Bukan tak mungkin, invasi investor asing yang membeli bisnis e-commerce di Indonesia sesungguhnya adalah alarm yang menunjukkan bahwa kondisi ekonomi kita memang sedang tidak baik-baik saja.
Kualitas produk lokal
Sebetulnya tidak masalah seberapa banyaknya investor asing menguasai platform e-commerce di Indonesia. Mungkin benar bahwa pelaku e-commerce dalam negeri semula tidak akan merasakan apa-apa ketika produk impor mulai membanjiri pasar domestik. Persoalan biasanya baru muncul tatkala masuknya produk asing itu pelan-pelan mulai menggerogoti pasar domestik yang seharusnya lebih didominasi produk lokal.
Ketika invasi investor asing diikuti oleh derasnya arus produk-produk impor ke Tanah Air, maka nasib dan kelangsungan produk-produk lokal menjadi masalah. Dengan kehadiran platform e-commerce milik investor asing, bisa dipastikan barang-barang dari luar negeri lebih mudah masuk ke Indonesia.
Yang dikhawatirkan adalah, bagaimana nasib produk-produk yang dihasilkan pelaku usaha mikro kecil dan menengah (UMKM) di Indonesia?

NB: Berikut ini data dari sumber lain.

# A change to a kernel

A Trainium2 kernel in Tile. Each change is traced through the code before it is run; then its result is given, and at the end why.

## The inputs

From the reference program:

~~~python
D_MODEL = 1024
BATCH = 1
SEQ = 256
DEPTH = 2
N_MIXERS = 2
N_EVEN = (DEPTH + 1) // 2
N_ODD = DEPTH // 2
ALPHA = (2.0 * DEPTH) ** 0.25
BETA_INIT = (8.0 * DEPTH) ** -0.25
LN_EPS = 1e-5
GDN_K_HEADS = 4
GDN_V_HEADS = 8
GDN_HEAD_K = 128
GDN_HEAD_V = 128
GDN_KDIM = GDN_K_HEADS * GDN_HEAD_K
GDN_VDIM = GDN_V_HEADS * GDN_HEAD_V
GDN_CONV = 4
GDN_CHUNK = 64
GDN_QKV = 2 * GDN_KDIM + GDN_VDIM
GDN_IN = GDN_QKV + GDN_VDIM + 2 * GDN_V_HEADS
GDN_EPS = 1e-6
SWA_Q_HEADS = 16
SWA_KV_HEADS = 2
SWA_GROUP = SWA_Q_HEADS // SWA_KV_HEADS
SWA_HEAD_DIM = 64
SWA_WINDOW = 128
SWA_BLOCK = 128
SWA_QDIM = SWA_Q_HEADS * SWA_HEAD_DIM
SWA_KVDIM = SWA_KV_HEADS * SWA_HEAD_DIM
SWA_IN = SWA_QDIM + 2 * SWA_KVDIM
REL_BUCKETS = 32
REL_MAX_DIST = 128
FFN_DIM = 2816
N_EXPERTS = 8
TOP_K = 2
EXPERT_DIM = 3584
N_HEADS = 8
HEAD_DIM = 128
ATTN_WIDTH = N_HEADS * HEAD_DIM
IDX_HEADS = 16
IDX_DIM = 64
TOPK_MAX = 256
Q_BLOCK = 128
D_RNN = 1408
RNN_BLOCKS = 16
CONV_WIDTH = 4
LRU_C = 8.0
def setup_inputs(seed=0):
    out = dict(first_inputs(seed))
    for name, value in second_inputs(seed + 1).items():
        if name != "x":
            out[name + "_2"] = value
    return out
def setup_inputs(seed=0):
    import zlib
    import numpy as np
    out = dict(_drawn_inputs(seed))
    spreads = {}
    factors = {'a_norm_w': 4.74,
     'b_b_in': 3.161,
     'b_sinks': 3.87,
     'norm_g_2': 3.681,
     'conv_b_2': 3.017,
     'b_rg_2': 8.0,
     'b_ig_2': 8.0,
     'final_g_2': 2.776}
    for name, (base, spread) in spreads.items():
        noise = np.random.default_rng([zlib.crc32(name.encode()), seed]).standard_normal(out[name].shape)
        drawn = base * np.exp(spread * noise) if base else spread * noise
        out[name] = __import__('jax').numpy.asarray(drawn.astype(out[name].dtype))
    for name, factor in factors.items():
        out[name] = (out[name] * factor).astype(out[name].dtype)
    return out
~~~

Dengan dukungan regulasi, seperti Peraturan Menteri Perdagangan (Permendag) Nomor 31 Tahun 2023 tentang Perizinan Berusaha, Periklanan, Pembinaan, dan Pengawasan Pelaku Usaha Dalam Perdagangan Melalui Sistem Elektronik, pemerintah memang bisa mengatur dengan ketat untuk mewajibkan platform e-commerce menjual produk lokal, produk UMKM, dan tidak boleh dari produk dari luar negeri.
Melalui kebijakan pengenaan tarif untuk barang impor, pemerintah di atas kertas dapat mengawasi arus produk asing yang masuk. Tetapi, untuk memastikan produk-produk lokal benar-benar terlindungi, maka dibutuhkan juga dukungan dan intervensi pemerintah lainnya untuk memudahkan proses onboarding sekaligus pendampingan bisnis bagi para pelaku UMKM.
Guna mencegah arus produk asing masuk, tak mungkin bisa dilakukan sekadar hanya mengandalkan kebijakan tarif, atau seberapa pun besarnya. Kunci untuk memastikan agar produk lokal tidak tersisih, mau tidak mau harus memastikan kualitas produk lokal mampu berkompetisi dengan produk asing.
Di sini, yang dibutuhkan bukan hanya kebijakan untuk melindungi, tetapi juga melakukan pendekatan pemberdayaan yang mendorong pelaku UMKM fokus pada pengembangan kualitas produk yang dapat ditawarkan kepada konsumen.
Dalam sistem perdagangan komoditi apa pun, jaminan sukses hanya ada pada kualitas dan konsistensi menjaga kualitas tersebut hingga sampai di tangan konsumen. Tanpa adanya dukungan kualitas produk UMKM, jangan harap produk-produk lokal mampu bertahan di tengah gempuran produk asing yang makin deras masuk ke Tanah Air.